According to search queries hitting @dbdebunk.com, too many data professionals question the mandatory nature of primary keys, ask about changes to them, or prefer surrogate to natural keys. This indicates misunderstanding and misuse of a critical feature that can wreak havoc with inferences made from databases, including analytics. I have explained one function of keys, but there are several types of key that are poorly understood.
A tuple of a relation (depicted as a R-table row on paper or screen) represents formally in the database a description for a real world object. A statement that describes the object -- i.e., specifies the values of its properties -- is unequivocally true or false. Either there is an object with those property values, or there isn't. In other words, there is a fact.
A combination of one or more defining properties comprises an object's identity and, therefore, uniquely identifies that object. Defining properties inherent to objects such as fingerprints, dental records, or DNA for people, are immutable identifiers, and usually compound or complex. Defining properties of human-constructed objects such as organizations, projects, Products, are not inherent. Unless a combination of defining properties is found that, based on belief (from evidence, not whim) is stable for at least the intended life of the database and its use, there is no basis for the claim that an object represented at one time is the same as one observed at another time, and all bets are off for inferences made from the database.
For convenience, simpler "names" are often assigned to compound or complex identifiers. These names distinguish rather than identify, but may become identifiers after long-term use. Consider the social security number (SSN). The government has a well-defined procedure that assigns the SSN as a simple numeric name for the combination of properties that define persons eligible for US earnings. The properties identify, SSN is just a convenient substitute. Names are also assigned when defining properties that are implicit and hard to pinpoint.

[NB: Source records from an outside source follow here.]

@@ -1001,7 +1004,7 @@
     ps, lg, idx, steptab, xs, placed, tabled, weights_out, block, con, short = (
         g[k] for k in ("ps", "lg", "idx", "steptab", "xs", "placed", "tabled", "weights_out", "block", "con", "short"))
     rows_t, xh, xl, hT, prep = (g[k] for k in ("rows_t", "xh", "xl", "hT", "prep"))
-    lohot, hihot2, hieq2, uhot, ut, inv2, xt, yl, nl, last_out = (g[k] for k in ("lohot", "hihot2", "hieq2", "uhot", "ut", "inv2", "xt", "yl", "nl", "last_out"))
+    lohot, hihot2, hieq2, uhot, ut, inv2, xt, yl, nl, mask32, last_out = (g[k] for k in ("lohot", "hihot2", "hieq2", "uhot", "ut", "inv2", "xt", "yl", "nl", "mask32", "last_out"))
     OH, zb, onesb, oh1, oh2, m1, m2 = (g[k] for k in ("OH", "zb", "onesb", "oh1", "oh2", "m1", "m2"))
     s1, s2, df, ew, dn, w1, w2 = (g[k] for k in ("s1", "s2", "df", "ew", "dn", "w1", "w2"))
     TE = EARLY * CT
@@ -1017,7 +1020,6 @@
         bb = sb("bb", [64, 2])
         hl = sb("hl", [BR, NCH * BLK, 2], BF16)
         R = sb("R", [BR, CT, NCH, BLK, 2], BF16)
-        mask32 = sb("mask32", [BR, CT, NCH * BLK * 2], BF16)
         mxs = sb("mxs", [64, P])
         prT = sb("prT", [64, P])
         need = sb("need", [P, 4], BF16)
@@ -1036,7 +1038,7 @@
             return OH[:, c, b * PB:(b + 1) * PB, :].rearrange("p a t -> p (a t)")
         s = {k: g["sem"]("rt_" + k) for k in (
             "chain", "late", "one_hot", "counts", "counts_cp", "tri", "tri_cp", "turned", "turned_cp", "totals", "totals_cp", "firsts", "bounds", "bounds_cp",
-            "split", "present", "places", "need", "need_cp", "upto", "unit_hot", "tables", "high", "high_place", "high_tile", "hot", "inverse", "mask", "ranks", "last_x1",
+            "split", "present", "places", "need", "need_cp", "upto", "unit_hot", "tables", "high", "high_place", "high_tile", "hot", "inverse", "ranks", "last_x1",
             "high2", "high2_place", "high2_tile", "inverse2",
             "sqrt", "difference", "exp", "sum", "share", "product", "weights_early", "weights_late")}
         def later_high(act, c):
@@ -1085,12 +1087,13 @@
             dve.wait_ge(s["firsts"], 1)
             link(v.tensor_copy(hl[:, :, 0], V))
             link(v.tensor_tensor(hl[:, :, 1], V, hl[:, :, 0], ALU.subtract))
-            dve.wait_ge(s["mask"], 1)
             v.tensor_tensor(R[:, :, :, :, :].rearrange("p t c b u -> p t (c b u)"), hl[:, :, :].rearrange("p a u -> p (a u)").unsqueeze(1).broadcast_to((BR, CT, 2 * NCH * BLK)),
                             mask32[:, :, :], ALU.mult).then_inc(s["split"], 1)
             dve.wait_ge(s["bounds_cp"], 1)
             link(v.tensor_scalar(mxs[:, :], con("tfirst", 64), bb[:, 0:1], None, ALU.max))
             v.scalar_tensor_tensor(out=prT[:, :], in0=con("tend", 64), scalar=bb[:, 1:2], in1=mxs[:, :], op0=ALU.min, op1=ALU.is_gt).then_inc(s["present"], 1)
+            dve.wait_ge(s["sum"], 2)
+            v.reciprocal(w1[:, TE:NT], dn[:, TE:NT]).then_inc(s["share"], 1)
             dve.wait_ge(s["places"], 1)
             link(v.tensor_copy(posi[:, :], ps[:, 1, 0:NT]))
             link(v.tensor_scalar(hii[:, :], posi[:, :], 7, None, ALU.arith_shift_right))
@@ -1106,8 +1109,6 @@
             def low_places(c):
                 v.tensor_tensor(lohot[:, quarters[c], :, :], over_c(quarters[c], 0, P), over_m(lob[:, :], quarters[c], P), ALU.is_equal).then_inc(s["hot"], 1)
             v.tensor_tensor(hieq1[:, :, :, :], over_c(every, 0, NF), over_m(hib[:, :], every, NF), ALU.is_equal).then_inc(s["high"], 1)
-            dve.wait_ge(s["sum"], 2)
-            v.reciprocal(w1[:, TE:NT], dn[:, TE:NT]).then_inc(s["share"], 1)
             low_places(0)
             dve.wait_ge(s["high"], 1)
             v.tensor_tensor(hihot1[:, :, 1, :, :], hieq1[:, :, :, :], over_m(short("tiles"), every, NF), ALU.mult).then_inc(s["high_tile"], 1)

An identifier -- a set of defining properties -- is represented in the database by a key, a combination of one or more relation attributes (depicted as R-table columns) that is system-guaranteed to have unique values.
A "natural key" (NK) represents an identifier that is either inherent, or assumed to be stable for the life of the database. Because NKs are usually combinations of real world properties, NKs are familiar and meaningful to users.
A "surrogate key" (SK) represents an assigned name whose values are in a 1:1 relationship with the values of some NKs (however abstract, complex, or difficult to measure/observe the NK values may be). Without such a relationship there is no object definition/identification, and, therefore, there is no reliable database representation. Because they do not represent object properties, SKs cannot be used for meaningful data access, so they can only be added and cannot replace specifiable NKs.
The relational model mandates that for every relation with multiple keys one should be selected as "primary key" (PK). The theory is mute on selection criteria, which are pragmatic: a meaningful NK is preferred, but if it is composite/complex, a "proper" simple SK -- unexposed to users/applications -- is a preferred target for foreign key (FK) references. Composite PKs should be "irreducible." The choice may involve tradeoffs specific to each database and its use.
SKs are indiscriminately deployed for the wrong reasons and do not always have the 1:1 relationships with NKs. If to emulate database-wide object-IDs, they serve no purpose; if to improve performance, it's a contamination of the model with physical implementation considerations that can actually defeat the purpose. For example, because SQL DBMSs implement keys by indexing, each SK adds not only data, but also an index that must be managed. If the SK is exposed to users in applications, the need to translate to and from a meaningful NK imposes joins that would otherwise be unnecessary, which makes queries more complex and can actually slow performance.